Let's consider a matrix $X \in M\left(2, \mathbb{R}\right)$. It's a well-known result that if $\lambda$ is an eigenvalue of $X$, then $\exp\left(\lambda\right)$ is an eigenvalue of $\exp\left(X \right)$.
But does it hold the other way round?

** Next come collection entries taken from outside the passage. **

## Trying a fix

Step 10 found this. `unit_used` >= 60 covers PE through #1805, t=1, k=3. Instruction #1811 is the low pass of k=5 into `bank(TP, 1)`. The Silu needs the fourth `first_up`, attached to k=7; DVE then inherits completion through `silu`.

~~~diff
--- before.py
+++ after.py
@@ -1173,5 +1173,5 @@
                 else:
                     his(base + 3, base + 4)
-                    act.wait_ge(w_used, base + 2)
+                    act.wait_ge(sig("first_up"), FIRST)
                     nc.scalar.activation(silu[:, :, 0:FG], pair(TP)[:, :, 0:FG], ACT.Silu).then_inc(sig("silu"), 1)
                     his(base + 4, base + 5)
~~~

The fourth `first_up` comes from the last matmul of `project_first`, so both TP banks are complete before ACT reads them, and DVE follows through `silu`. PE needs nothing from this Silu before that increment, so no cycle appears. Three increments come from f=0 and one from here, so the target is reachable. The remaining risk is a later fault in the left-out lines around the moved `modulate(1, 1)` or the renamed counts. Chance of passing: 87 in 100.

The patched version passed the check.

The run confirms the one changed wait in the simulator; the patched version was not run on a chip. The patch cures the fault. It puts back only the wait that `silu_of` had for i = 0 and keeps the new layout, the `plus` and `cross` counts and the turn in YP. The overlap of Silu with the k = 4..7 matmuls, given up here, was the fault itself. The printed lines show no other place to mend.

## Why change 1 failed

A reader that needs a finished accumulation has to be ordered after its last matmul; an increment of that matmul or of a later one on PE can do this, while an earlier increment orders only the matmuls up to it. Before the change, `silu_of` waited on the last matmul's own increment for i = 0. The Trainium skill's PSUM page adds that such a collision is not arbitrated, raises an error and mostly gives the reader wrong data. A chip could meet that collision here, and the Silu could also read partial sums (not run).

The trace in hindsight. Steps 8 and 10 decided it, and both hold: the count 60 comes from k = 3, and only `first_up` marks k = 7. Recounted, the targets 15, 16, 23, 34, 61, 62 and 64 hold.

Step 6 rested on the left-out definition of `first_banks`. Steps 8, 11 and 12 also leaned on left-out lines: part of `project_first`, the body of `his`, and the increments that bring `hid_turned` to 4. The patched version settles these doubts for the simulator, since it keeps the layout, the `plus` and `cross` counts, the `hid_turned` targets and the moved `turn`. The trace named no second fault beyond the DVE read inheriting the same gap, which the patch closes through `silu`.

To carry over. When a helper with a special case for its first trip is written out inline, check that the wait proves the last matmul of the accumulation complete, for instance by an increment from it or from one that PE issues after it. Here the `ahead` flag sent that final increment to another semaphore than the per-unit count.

More precisely, my question is as follows: is we know eigenvalues of $\exp\left(X\right)$, then what can we say about eigenvalues of $X$? Does existence of eigenvalues of $\exp\left(X\right)$ even guarantee existence of (real) eigenvalues of $X$?
What's true is that if $\mu$ is an eigenvalue of $\exp(X)$, then there is some eigenvalue $\lambda$ of $X$ such that $\mu = \exp(\lambda)$; equivalently, every eigenvalue of $\exp(X)$ is of the form $\exp(\lambda)$ for some $\lambda$ which is an eigenvalue of $X$, or equivalently again, if $\mu$ is an eigenvalue of $\exp(X)$ then $\log(\mu)$ is an eigenvalue of $X$ for one of the possible values of $\log(\mu)$.
You don't get any control over which of the possible values of $\log(\mu)$ occur, except that if $X$ is real then its non-real eigenvalues must come in complex conjugate pairs. For example, suppose
$$X = \left[ \begin{array}{cc} 0 & 2 \pi \\ - 2 \pi & 0 \end{array} \right]$$
which has eigenvalues $\pm 2 \pi i$. Then $\exp(X)$ has eigenvalues $\exp(\pm 2 \pi i) = 1$, and in fact I invite you to compute that $\exp(X) = 1$ is just the identity matrix. So $\exp(X)$ having real eigenvalues does not imply that $X$ has real eigenvalues.
Everything I've said generalizes to $n \times n$ matrices (at least).